May's headline CPI was the highest since April 2023. Core CPI came in below expectations. That split is why markets did not panic. Here's what it means for June 17.

Market MunchiesΒ·Jun 10, 2026Β·4 min read
May CPI

May's inflation report gave investors two very different numbers.

The scary one: headline CPI rose 4.2% year-over-year, the highest since April 2023, driven almost entirely by energy.

The more important one: core CPI rose just 0.2% month-over-month, below expectations.

That split is the whole market story. Energy prices, driven by the Iran war and the Strait of Hormuz disruption, pushed the headline higher. But the categories the Fed watches most closely β€” shelter, services, vehicles, and insurance β€” came in softer than feared.

That does not mean inflation is fixed. It means the Fed probably has enough cover to hold rates steady at its June 17 meeting.


The quick read

  • Headline CPI: 4.2% year-over-year, highest since April 2023
  • Monthly CPI: 0.5%, slightly cooler than April's 0.6%
  • Energy: up 23.5% year-over-year; gasoline up 40.5%; accounted for over 60% of the monthly gain
  • Core CPI: 0.2% monthly, below the 0.3% forecast
  • Fed takeaway: June hold still likely, but the post-meeting statement matters


Why energy is distorting the headline

The Iran war is the obvious culprit. The Strait of Hormuz disruption has kept global oil prices elevated for over three months, and those prices flow directly into gasoline, fuel oil, and utilities. Energy rose 23.5% year-over-year in May. Gasoline jumped 40.5%. Fuel oil is up 58.9%.

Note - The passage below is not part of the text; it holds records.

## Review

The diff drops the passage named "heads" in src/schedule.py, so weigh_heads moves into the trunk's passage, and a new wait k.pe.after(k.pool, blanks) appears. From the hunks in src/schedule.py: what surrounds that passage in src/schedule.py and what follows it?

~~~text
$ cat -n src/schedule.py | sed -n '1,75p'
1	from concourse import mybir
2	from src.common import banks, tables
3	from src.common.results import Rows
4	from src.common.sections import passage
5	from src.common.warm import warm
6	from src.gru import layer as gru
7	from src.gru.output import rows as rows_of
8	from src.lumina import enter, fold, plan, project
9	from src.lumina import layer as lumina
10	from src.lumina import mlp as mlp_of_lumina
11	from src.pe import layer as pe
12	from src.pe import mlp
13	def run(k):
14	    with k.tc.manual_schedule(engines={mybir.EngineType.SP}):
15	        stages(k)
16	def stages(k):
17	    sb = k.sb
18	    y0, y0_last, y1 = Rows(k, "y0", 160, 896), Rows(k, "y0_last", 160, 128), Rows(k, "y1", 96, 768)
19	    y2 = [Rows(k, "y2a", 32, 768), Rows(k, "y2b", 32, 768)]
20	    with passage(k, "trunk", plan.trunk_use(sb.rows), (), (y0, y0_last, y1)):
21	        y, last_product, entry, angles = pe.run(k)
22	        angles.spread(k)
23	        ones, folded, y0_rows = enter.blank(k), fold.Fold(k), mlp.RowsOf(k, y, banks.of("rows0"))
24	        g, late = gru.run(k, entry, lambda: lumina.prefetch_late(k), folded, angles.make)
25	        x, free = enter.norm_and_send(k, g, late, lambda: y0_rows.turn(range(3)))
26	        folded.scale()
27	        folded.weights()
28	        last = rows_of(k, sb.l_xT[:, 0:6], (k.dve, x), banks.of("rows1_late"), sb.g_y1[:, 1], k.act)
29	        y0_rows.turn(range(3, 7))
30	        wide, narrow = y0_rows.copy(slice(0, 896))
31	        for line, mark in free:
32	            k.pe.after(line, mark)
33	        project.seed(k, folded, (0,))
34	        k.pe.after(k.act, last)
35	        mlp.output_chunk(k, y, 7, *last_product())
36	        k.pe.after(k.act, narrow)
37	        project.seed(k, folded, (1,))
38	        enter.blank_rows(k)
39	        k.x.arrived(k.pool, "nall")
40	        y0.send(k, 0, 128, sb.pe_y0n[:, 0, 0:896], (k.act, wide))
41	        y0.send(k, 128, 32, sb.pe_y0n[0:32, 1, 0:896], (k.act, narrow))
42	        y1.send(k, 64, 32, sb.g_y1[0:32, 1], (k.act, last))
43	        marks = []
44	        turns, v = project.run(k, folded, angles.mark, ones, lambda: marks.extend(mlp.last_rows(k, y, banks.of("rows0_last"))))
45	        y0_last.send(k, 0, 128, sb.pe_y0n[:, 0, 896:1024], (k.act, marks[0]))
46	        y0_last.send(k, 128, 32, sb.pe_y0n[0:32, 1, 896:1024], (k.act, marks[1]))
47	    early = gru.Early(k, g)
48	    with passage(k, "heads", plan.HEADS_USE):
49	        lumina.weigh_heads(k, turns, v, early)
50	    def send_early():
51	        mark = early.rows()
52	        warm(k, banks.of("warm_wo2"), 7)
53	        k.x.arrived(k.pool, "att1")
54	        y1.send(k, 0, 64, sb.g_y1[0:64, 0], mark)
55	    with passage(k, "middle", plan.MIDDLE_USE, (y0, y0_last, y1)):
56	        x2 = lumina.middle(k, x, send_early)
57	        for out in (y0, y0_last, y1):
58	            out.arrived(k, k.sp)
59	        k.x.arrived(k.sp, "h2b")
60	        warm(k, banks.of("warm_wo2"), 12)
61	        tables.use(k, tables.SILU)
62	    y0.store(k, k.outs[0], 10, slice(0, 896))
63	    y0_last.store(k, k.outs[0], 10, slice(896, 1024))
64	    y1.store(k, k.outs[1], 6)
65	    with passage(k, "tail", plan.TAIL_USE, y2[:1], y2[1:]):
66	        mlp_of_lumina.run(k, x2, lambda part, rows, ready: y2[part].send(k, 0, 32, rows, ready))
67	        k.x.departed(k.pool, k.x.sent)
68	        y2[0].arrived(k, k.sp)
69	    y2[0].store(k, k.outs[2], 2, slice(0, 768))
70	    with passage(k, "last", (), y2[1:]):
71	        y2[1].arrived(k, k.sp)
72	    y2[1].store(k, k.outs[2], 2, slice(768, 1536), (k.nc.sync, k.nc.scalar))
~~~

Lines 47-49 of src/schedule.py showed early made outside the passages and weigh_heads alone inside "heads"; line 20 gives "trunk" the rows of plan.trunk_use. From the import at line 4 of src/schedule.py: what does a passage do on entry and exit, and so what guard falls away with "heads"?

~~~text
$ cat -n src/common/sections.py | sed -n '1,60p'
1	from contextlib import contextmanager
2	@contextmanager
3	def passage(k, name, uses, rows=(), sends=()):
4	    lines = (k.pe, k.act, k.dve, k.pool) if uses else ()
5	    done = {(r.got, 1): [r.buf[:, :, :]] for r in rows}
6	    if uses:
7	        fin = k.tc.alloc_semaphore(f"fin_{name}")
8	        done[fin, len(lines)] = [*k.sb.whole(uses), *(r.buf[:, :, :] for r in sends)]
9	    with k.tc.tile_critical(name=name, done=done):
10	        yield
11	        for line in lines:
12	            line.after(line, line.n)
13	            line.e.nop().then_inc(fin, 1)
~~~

The Fed cannot pump more oil by raising rates. That is why energy-driven inflation is less useful to the Fed than services or wage inflation β€” it reflects a supply disruption, not an overheating economy.


Why core gives the Fed breathing room

Three details helped: shelter cooled, transportation services fell, and vehicle-related categories softened.

Shelter rose just 0.3% in May, half of April's monthly gain. April's shelter spike looked noisy after last fall's data disruption. May's slowdown suggests that jump may not have been the start of a new trend.

Transportation services fell 0.6% β€” a sign energy costs are not yet filtering into broader services pricing. New vehicle prices fell 0.3% and motor vehicle insurance declined 1.7%.

May's answer on whether energy is spreading into the broader economy: not yet.


What changes for June 17

Markets still expect the Fed to hold rates steady next week. May's CPI report probably does not change that.

What it changes is the tone.

Before Wednesday's print, strong jobs data and rising headline inflation gave Warsh plenty of room to sound hawkish. The softer core number gives him a cleaner path: hold rates, acknowledge the energy shock, and warn that the Fed is watching for spillover into services, shelter, and wages.

The rate decision may be boring. The statement and updated projections may not be. Because this is Warsh's first meeting as chair, the June Summary of Economic Projections β€” the Fed's dot plot of where officials expect rates to go β€” may matter as much as the rate decision itself.

As of Wednesday morning, CME FedWatch still showed roughly 70% odds of at least one 25 basis point hike by year-end, with September priced closer to a toss-up than a lock. That makes June less about what the Fed does now, and more about whether it keeps September in play.


The risk

Core CPI at 2.9% annual is still above the Fed's 2% target. The shelter deceleration in May could reverse as summer housing demand picks up. Energy at 23.5% year-over-year has not normalized β€” it has just stayed contained so far. Fresh US-Iran tension also keeps the oil risk alive.

Deutsche Bank, writing ahead of the report, argued the Fed may have "become overinsured against downside risks to the labor market" β€” and that with inflation running hot and jobs strong, rate hikes might represent a prudent recalibration rather than an overreaction.

Stock futures came off their lows after the report. Treasury yields were roughly flat. The market's read: ugly headline, tolerable core, no immediate Fed shock.


The bottom line

The CPI headline was ugly. The underlying inflation read was not.

Headline at 4.2% is the number people will see. Core at 0.2% monthly is the number that determines what the Fed does next. One more month of contained core keeps June boring. A return to 0.4% monthly core β€” as in April β€” puts September back on the table.

What happens to oil prices, shelter costs, and the Strait of Hormuz in the next six weeks will determine which of those paths the economy is on.